*Work required*.
Look below and pull out each line with the word "would".

[[ Information supplied open ]]

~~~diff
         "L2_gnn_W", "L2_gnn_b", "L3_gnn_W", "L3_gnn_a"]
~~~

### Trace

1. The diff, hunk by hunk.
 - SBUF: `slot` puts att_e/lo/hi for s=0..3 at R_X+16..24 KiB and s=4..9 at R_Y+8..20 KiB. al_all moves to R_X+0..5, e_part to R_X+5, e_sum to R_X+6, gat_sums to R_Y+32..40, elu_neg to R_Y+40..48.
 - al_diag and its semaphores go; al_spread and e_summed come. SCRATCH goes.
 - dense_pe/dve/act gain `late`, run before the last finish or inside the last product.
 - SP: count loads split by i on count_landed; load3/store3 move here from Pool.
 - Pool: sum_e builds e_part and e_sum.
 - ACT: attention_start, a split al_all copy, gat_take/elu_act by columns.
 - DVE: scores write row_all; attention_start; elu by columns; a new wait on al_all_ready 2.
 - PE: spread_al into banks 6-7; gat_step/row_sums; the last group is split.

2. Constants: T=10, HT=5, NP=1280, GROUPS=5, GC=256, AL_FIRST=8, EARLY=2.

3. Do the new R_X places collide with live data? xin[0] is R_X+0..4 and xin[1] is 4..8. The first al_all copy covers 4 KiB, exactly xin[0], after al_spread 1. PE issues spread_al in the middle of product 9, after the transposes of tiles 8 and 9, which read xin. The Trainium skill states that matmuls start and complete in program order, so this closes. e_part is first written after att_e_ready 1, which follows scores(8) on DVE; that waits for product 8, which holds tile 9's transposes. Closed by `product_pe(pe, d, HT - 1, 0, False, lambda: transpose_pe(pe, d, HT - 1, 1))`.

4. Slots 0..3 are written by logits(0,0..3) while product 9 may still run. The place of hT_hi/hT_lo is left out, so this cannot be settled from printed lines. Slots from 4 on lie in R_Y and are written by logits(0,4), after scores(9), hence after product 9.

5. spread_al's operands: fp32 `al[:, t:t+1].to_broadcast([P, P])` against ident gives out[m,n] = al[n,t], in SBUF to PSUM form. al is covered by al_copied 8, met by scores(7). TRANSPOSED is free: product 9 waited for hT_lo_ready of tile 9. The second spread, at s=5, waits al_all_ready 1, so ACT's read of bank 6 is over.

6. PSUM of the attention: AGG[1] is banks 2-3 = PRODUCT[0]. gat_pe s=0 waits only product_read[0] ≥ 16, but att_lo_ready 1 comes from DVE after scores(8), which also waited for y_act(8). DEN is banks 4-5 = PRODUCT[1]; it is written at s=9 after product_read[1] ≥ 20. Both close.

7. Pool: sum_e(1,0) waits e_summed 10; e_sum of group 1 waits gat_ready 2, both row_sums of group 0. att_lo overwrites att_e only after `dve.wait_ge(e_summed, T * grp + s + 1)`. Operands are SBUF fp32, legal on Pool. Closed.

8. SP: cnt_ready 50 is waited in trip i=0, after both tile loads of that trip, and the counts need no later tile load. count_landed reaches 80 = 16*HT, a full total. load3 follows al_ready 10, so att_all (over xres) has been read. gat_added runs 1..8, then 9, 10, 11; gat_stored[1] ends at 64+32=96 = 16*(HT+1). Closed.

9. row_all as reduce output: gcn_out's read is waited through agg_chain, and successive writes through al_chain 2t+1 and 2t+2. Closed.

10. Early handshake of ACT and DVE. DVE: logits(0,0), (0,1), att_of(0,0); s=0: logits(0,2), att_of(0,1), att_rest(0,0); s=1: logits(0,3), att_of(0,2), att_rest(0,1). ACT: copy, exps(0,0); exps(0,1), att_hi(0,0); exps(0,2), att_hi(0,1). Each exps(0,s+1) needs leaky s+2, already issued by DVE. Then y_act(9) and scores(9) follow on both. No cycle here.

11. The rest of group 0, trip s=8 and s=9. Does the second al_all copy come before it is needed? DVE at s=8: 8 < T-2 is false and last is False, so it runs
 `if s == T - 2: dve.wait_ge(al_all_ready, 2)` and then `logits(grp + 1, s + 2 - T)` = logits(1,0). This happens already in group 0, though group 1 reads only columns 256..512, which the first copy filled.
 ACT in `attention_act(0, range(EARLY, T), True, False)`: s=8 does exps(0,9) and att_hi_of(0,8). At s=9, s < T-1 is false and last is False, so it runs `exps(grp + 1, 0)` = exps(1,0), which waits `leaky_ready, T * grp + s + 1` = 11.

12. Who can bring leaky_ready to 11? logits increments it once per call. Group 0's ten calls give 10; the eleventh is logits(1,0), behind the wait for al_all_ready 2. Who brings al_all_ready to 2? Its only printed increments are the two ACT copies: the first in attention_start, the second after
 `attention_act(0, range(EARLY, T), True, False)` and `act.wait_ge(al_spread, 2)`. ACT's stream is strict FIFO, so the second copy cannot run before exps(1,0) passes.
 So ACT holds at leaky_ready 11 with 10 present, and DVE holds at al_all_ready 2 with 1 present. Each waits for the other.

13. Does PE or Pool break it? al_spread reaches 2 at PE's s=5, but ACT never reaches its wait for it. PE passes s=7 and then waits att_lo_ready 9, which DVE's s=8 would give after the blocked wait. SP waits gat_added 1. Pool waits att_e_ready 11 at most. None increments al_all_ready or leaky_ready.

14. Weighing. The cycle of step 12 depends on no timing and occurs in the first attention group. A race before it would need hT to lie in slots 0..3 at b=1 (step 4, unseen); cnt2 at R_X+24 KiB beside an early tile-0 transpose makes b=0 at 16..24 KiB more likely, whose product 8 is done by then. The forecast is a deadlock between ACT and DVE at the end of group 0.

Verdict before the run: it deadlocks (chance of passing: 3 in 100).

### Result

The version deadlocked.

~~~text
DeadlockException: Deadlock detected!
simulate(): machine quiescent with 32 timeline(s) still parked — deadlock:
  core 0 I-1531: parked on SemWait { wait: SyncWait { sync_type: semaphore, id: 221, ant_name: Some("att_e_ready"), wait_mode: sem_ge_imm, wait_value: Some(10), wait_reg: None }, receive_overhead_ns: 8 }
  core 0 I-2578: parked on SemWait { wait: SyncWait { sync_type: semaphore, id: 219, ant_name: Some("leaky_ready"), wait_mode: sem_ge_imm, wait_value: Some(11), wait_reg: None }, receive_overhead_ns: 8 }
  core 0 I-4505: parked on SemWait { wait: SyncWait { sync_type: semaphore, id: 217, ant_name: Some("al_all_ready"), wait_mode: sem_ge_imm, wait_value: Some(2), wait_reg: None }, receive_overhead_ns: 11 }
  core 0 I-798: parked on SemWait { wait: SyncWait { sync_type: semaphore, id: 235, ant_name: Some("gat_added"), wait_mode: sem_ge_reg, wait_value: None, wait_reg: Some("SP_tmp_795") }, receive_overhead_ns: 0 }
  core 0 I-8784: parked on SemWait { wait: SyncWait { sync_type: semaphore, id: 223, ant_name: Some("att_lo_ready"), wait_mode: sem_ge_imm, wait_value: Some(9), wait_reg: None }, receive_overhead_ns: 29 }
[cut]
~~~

[[ Information supplied closed ]]

*Solution to the problem*.
13. Does PE or Pool break it? al_spread reaches 2 at PE's s=5, but ACT never reaches its wait for it. PE passes s=7 and then waits att_lo_ready 9, which DVE's s=8 would give after the blocked wait. SP waits gat_added 1. Pool waits att_e_ready 11 at most. None increments al_all_ready or leaky_ready.
14. Weighing. The cycle of step 12 depends on no timing and occurs in the first attention group. A race before it would need hT to lie in slots 0..3 at b=1 (step 4, unseen); cnt2 at R_X+24 KiB beside an early tile-0 transpose makes b=0 at 16..24 KiB more likely, whose product 8 is done by then. The forecast is a deadlock between ACT and DVE at the end of group 0.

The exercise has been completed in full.